La loi Molac sur les langues régionales : conforme ou pas conforme ?
C'est ce mercredi que le Conseil constitutionnel devrait rendre son délibéré sur la conformité des douze articles de la loi Molac avec la Constitution de la République française.
Elle a été votée conforme une première fois le 8 avril par l'Assemblée nationale, par rapport au texte adopté précédemment par le Sénat. Mais tout au long de la discussion en deuxième lecture à l'Assemblée, le ministre Jean-Michel Blanquer n'a pas cessé de de faire remarquer que telle ou telle formulation pouvait ne pas être conforme à la Constitution. Rien n'y a fait : une large majorité de l'Assemblée, y compris au sein du groupe LREM, a adopté la proposition de loi dans les mêmes termes que le Sénat. À chaque vote, le ministre a été mis en échec.
Qu'a donc fait l'honorable Mister Blanquer pour éviter que la loi soit promulguée en l'état ? Via son cabinet, il a téléguidé en sous-main un recours de la minorité du groupe LREM devant le Conseil constitutionnel. Le procédé n'est pas courant, mais ça se fait apparemment, ce qui a semé la zizanie au sein même de la majorité. Tout ça, sous prétexte de renforcer la loi au regard de la Constitution. C'est curieux, mais c'est à peu près le même argument qu'avait utilisé le président Jacques Chirac quand il s'était agi de ratifier la Charte européenne des langues régionales ou minoritaires. On sait ce qu'il en est advenu.

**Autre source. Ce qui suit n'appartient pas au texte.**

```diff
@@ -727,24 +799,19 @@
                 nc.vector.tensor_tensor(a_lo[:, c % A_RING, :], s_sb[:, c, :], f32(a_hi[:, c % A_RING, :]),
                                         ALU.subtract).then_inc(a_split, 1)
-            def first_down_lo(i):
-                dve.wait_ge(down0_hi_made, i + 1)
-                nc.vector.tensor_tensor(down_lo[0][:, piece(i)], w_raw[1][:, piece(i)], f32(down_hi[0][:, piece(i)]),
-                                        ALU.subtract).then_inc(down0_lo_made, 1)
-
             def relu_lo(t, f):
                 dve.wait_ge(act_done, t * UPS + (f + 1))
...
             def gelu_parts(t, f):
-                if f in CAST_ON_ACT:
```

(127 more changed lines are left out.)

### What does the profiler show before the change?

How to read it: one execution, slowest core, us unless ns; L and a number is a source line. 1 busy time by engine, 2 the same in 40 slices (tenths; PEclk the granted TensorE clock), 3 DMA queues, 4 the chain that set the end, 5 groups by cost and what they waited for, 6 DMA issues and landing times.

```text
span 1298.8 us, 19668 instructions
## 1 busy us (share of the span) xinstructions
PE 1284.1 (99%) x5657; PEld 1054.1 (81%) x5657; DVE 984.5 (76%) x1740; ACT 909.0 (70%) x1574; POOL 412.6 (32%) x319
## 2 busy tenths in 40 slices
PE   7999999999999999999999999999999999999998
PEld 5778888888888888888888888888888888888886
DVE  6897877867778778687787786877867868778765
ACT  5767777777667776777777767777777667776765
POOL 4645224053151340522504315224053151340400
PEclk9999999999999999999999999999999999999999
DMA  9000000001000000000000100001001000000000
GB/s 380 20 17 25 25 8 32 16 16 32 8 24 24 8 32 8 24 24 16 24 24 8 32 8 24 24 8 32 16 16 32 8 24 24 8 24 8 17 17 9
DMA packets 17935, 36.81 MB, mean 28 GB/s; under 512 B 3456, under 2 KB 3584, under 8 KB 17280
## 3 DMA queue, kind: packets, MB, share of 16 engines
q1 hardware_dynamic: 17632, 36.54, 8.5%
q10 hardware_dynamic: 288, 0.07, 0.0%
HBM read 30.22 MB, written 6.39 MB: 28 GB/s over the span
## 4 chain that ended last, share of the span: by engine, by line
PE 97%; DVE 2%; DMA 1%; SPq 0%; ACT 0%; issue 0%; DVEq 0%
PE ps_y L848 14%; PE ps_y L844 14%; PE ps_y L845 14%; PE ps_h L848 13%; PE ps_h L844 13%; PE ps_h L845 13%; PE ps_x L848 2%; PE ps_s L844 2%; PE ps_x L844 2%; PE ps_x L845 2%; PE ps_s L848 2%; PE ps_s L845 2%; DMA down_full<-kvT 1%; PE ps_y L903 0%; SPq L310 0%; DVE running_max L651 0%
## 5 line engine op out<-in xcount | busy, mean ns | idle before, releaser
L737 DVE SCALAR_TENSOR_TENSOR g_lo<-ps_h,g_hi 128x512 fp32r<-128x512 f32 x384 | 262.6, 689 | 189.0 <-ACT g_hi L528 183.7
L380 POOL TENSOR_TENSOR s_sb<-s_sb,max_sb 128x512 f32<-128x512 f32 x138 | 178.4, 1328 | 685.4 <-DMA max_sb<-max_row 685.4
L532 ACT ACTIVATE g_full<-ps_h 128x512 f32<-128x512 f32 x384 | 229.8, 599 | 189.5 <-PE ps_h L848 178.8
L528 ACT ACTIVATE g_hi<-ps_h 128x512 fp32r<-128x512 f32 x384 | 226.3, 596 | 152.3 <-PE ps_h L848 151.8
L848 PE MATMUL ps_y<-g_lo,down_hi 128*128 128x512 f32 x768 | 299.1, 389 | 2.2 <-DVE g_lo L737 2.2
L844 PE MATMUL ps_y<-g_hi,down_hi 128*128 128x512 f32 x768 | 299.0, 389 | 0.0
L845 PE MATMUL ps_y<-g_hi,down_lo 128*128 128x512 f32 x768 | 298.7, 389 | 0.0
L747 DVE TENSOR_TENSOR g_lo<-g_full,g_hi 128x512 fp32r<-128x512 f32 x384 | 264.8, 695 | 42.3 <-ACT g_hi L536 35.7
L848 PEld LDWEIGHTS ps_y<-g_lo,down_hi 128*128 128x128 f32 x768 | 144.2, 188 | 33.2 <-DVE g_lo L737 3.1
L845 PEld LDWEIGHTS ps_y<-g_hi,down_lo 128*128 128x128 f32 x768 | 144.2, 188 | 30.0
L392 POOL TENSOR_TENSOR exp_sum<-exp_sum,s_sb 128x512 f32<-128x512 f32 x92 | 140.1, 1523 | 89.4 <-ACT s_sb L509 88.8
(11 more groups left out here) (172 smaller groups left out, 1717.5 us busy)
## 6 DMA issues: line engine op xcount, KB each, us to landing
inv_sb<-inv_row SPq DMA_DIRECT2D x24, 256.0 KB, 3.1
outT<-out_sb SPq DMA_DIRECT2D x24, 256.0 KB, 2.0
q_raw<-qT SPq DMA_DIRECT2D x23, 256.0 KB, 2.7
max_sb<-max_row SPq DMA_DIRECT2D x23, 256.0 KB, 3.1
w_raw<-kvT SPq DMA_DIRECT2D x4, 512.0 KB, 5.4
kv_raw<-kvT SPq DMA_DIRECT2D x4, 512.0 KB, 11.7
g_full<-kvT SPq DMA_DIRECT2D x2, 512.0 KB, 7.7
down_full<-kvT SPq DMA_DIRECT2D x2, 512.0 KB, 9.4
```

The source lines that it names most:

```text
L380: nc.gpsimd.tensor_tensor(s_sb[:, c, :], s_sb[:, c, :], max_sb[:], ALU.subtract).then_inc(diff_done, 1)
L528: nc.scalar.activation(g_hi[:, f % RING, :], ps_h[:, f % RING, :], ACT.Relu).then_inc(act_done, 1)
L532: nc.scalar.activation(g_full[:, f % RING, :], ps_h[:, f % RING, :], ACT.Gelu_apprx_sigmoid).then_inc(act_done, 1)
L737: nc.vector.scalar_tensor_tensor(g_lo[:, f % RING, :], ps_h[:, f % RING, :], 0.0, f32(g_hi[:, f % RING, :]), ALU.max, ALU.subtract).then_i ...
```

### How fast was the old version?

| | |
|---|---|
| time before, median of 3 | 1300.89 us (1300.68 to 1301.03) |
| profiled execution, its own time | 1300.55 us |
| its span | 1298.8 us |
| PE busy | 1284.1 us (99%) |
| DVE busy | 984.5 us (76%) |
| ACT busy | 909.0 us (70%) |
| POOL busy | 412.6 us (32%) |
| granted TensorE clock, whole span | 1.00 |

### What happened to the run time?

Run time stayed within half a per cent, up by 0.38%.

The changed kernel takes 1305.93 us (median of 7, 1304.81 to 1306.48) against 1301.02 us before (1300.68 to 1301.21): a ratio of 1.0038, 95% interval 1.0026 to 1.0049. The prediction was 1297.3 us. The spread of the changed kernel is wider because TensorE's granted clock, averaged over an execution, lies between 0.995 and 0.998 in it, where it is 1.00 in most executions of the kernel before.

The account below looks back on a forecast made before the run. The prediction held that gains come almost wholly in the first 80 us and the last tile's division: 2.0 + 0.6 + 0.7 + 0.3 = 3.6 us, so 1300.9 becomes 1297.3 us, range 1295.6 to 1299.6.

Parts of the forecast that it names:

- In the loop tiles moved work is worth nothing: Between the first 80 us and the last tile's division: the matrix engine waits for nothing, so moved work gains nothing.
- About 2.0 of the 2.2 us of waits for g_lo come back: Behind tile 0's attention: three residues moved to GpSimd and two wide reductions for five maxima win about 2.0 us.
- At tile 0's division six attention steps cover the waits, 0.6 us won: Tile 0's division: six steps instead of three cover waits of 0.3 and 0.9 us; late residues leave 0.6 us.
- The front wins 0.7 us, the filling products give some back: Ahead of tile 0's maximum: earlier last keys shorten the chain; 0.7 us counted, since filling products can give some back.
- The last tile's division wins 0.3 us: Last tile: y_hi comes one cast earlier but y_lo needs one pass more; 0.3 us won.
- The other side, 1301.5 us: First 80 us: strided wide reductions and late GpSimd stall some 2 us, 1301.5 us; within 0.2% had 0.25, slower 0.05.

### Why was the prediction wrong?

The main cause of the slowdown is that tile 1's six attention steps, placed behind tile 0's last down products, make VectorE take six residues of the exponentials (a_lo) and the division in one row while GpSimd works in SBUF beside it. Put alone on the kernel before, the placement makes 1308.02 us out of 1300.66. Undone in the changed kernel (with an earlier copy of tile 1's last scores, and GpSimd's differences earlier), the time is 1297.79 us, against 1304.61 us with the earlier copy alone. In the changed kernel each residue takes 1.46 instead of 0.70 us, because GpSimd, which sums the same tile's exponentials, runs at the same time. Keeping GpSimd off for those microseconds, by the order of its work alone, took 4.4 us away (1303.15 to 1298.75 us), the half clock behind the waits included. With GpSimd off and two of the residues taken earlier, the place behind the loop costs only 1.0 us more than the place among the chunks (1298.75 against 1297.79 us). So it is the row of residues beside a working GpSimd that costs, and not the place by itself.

Une décision attendue, car lourde de conséquences
Que va faire le Conseil constitutionnel ? Il n'y a que deux possibilités. Ou il censure tout ou partie de la loi Molac. Ou il la valide. Les points de vue en la matière sont contradictoires.
Dans une vidéo postée sur Youtube, Jean-Jacques Urvoas, ancien Garde des sceaux, fait référence aux décisions antérieures du Conseil constitutionnel, notamment une datant de 1991 : "s'il y avait une contrainte [dans la loi Molac], ce ne serait pas conforme. Quand c'est une possibilité, c'est évidemment parfaitement compatible". Le Conseil constitutionnel a par ailleurs déjà statué, souligne l'ancien ministre, sur le fait que "l'enseignement par immersion n'est pas incompatible avec les valeurs de la République, si ça n'a pas pour conséquence de soustraire les élèves de l'enseignement aux obligations du service public. Et c'est, affirme-t-il, un argument qui ne vaut pas pour la proposition de loi de Paul Molac."

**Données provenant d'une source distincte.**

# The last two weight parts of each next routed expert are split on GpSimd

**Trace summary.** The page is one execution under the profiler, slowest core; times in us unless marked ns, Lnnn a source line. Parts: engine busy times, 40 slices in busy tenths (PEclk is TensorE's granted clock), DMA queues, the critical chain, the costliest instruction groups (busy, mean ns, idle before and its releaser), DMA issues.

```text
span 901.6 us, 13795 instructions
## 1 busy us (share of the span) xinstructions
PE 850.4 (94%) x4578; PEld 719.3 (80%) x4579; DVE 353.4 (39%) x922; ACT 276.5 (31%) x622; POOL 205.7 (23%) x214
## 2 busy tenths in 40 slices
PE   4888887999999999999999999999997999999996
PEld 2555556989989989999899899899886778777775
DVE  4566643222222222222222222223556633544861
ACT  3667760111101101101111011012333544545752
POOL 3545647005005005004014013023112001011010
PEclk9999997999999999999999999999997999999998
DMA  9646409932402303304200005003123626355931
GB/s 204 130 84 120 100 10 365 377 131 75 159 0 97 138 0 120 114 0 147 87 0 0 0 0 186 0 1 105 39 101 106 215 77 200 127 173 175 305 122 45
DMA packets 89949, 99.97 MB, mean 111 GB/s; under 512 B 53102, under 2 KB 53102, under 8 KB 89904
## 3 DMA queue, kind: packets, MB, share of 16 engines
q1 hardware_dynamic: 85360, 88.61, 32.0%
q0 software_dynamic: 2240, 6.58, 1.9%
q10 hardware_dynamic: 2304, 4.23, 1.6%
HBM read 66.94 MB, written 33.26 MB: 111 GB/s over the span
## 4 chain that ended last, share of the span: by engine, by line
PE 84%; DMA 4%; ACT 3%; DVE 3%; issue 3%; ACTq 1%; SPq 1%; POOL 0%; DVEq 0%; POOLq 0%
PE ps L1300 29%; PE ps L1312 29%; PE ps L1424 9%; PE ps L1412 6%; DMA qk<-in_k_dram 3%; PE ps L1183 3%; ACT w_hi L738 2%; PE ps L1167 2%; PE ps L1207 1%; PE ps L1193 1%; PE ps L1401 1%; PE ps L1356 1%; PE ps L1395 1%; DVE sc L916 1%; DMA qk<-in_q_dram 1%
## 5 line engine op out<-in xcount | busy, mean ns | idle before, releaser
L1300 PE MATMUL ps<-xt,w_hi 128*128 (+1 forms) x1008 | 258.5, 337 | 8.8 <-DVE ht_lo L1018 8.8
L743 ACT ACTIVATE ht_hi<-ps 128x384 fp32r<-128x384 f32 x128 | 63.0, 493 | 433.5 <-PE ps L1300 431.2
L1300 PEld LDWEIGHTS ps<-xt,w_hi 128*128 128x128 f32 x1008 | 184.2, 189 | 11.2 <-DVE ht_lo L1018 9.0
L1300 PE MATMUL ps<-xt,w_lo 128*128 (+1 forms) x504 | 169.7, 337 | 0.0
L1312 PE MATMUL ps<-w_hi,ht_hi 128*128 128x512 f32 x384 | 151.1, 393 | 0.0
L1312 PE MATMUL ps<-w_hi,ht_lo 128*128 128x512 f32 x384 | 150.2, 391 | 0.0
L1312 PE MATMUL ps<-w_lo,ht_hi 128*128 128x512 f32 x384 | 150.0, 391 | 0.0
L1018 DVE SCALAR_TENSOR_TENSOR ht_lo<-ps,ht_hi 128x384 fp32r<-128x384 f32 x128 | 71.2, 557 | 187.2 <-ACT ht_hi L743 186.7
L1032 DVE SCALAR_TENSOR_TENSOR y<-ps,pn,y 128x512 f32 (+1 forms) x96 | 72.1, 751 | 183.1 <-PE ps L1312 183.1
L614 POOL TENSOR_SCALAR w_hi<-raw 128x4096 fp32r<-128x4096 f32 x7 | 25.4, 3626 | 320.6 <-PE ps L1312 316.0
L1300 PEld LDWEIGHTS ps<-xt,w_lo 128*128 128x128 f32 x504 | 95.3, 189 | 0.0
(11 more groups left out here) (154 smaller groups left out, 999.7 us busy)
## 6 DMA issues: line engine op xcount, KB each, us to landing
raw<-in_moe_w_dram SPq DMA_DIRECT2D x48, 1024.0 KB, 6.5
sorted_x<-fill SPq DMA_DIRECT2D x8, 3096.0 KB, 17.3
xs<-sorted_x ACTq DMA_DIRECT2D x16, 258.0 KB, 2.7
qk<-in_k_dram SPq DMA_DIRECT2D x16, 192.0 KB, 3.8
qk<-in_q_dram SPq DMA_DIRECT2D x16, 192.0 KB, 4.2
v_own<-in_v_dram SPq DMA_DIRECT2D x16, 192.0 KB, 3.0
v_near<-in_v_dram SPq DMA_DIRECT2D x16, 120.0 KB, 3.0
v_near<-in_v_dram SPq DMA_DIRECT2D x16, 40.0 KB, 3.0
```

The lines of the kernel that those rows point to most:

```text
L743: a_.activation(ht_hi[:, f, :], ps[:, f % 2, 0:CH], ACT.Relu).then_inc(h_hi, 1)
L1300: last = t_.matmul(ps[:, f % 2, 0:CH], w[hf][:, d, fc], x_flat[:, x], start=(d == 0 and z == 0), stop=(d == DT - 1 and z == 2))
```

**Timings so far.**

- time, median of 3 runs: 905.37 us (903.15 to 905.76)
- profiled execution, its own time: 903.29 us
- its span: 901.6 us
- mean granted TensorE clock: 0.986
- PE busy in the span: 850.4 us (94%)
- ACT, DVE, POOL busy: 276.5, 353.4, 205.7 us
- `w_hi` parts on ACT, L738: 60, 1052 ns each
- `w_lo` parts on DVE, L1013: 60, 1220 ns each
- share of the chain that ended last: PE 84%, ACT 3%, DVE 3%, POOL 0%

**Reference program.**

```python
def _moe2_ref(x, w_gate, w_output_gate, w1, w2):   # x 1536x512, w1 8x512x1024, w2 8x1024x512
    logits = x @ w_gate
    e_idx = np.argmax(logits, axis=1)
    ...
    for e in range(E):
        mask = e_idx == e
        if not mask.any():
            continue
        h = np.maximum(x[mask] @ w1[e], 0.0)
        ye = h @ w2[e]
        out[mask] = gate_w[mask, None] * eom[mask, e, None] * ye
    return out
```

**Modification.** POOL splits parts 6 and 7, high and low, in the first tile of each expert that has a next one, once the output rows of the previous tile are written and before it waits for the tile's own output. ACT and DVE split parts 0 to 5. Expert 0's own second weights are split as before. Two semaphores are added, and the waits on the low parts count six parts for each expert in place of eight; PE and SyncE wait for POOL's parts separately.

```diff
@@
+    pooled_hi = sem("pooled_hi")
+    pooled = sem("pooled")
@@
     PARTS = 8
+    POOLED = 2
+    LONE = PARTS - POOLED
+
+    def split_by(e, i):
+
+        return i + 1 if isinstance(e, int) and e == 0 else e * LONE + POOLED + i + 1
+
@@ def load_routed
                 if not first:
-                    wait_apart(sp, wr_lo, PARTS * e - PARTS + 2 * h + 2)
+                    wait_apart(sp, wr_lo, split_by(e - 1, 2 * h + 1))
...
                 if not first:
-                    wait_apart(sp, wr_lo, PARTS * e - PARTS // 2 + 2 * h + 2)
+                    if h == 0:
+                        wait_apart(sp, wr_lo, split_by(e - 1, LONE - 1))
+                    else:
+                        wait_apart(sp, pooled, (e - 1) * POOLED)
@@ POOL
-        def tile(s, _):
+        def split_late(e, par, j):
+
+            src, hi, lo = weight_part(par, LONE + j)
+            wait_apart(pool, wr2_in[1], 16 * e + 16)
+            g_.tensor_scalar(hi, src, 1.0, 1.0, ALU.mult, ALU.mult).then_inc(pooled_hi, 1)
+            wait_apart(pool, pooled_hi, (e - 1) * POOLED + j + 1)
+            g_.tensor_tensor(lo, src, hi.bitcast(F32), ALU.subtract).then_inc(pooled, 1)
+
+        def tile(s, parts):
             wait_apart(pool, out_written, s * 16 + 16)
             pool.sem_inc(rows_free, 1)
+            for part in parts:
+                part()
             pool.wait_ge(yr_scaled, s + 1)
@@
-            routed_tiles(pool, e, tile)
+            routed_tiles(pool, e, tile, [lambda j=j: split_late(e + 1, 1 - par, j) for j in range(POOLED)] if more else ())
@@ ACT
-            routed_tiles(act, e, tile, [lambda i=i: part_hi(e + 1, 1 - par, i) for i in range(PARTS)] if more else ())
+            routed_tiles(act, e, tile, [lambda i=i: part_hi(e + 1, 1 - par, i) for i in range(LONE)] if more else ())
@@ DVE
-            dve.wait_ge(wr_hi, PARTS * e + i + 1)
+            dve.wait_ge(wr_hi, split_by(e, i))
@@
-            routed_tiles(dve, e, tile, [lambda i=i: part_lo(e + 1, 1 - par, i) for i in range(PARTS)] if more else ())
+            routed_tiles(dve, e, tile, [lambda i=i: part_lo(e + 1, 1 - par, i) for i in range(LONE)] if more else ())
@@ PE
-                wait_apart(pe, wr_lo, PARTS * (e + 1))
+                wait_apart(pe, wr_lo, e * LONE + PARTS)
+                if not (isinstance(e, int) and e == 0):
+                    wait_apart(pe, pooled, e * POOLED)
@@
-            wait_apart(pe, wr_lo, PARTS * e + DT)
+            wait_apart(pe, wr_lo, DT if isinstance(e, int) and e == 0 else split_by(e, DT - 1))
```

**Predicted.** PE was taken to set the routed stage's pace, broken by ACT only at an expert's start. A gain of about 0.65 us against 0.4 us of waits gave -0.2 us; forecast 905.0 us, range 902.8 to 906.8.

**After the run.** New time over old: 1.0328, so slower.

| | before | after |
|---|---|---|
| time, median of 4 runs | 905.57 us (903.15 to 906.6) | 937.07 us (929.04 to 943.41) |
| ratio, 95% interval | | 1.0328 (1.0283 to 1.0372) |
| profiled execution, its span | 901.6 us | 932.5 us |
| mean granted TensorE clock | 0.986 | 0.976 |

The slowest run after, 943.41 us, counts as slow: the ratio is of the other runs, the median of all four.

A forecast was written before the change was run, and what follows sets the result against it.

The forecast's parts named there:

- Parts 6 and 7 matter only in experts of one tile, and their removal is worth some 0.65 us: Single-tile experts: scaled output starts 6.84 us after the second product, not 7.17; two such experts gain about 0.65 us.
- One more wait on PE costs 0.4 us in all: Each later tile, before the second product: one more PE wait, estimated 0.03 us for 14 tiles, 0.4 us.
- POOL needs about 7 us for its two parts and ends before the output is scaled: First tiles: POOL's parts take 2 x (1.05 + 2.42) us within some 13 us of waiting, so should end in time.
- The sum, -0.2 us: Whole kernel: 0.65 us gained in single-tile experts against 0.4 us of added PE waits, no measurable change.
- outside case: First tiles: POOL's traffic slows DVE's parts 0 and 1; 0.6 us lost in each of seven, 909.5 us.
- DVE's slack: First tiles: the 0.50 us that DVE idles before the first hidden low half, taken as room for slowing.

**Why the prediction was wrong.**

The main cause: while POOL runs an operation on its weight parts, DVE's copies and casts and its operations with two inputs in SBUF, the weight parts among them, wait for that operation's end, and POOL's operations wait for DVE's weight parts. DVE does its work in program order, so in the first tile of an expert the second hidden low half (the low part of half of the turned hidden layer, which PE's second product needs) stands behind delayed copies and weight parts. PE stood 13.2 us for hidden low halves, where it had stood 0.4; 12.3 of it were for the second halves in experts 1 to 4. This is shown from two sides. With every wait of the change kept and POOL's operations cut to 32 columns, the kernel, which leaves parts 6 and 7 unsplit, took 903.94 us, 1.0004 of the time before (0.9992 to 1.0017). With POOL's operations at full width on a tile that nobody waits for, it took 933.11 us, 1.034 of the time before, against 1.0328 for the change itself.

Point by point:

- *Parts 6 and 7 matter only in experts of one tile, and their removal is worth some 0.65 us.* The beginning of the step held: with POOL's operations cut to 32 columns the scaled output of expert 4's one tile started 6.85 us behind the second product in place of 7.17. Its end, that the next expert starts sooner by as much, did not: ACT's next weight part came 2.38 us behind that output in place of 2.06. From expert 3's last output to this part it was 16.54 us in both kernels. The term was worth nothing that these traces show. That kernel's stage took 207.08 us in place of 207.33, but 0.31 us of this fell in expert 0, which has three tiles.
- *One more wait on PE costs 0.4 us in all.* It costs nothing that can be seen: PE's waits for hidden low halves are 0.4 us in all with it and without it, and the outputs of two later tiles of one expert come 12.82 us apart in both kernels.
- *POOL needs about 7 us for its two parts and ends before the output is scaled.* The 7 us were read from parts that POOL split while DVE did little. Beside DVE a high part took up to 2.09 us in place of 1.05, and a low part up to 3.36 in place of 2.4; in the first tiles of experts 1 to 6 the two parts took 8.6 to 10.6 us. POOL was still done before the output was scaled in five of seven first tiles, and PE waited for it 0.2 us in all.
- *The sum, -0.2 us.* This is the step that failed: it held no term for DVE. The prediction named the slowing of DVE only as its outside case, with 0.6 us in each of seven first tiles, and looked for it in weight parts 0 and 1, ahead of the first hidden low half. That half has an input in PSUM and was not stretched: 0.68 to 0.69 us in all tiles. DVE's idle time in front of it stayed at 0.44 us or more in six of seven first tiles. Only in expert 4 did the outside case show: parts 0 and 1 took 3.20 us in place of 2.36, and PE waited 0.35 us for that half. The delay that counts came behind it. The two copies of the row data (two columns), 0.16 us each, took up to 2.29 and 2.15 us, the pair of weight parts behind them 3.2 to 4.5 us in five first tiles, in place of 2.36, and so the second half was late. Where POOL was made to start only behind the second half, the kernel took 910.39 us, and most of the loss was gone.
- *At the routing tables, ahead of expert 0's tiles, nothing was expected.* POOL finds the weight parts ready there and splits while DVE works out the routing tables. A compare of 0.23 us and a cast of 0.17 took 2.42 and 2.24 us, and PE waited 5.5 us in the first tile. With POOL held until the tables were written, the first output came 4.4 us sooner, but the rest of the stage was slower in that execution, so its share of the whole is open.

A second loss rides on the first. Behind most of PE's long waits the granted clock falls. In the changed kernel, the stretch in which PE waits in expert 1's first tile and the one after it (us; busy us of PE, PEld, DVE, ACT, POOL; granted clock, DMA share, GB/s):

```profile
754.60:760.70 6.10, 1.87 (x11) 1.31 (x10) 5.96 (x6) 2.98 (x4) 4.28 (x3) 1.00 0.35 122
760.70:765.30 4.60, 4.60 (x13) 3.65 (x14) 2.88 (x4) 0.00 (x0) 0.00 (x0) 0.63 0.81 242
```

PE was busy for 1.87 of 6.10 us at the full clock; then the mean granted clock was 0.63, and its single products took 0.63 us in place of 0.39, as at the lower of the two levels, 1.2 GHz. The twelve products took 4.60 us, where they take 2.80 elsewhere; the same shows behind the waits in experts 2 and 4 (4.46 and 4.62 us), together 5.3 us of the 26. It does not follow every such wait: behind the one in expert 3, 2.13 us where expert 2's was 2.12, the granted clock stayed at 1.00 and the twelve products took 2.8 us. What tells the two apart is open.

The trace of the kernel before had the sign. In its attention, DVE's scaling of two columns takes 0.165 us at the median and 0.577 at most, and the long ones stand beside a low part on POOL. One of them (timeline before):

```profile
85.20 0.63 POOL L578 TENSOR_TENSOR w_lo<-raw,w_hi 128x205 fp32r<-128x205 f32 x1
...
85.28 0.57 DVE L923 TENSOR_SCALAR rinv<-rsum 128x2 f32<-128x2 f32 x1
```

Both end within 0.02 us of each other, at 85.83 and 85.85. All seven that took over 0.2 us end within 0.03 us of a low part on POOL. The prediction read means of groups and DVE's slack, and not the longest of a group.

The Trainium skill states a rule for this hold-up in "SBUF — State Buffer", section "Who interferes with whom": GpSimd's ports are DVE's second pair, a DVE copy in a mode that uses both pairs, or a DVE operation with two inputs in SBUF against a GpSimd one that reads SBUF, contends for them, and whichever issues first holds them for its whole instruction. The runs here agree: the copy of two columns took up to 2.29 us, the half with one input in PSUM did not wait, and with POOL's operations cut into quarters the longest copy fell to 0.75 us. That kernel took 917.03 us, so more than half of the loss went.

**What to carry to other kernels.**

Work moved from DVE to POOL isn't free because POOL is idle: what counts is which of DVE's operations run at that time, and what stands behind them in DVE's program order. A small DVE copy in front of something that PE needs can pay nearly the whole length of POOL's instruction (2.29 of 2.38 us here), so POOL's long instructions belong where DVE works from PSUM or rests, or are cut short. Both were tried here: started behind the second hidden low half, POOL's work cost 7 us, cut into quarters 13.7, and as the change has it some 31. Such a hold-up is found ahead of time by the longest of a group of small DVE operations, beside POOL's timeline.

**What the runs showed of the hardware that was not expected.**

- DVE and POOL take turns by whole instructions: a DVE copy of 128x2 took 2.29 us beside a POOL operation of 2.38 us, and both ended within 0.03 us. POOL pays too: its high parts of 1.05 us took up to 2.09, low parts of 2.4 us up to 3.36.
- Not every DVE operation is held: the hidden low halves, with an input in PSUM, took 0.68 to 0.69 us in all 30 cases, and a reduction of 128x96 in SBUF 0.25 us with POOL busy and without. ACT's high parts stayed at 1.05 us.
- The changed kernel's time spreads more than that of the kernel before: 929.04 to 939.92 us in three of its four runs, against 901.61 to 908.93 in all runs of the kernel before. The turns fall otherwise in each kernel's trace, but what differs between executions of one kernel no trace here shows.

À l'inverse, un illustre inconnu, mais un personnage important du nom de Jean-Éric Schoettl, qui a été de 1997 à 2007 le secrétaire général du Conseil constitutionnel, interviewé par Michel Feltin-Palas pour le site en ligne de L'Express, revient sur un article de la loi Molac imposant à la commune de résidence de l'enfant de verser le forfait scolaire à celle qu'il fréquenterait pour bénficier de l'enseignement de la langue régionale. Ce serait une première, explique-t-il en substance, et "cela s'oppose au principe de libre administration des collectivités territoriales". Quant à l'enseignementpar immersion d'une langue régionale dans l'enseignement public, il ne faut pas y penser : "j'ai beaucoup de tendresse pour les langues régionales, déclare M. Schoetl, mais je ne leur sacrifierai pas la liberté, l'égalité et l'indivisibilité de la République." De toute façon, ajoute-t-il, "les langues régionales s'éteignent naturellement. Il ne servirait à rien de faire de l'acharnement artificiel".
Michel Feltin-Palas a raison d'observer que le droit constitutionnel n'a rien à voir avec une science exacte. Mais on devrait connaître sans tarder désormais la décison très attendue qu'auront prise les membres actuels du Conseil constitutionel. Quelle qu'elle soit, elle ne sera pas sans conséquences.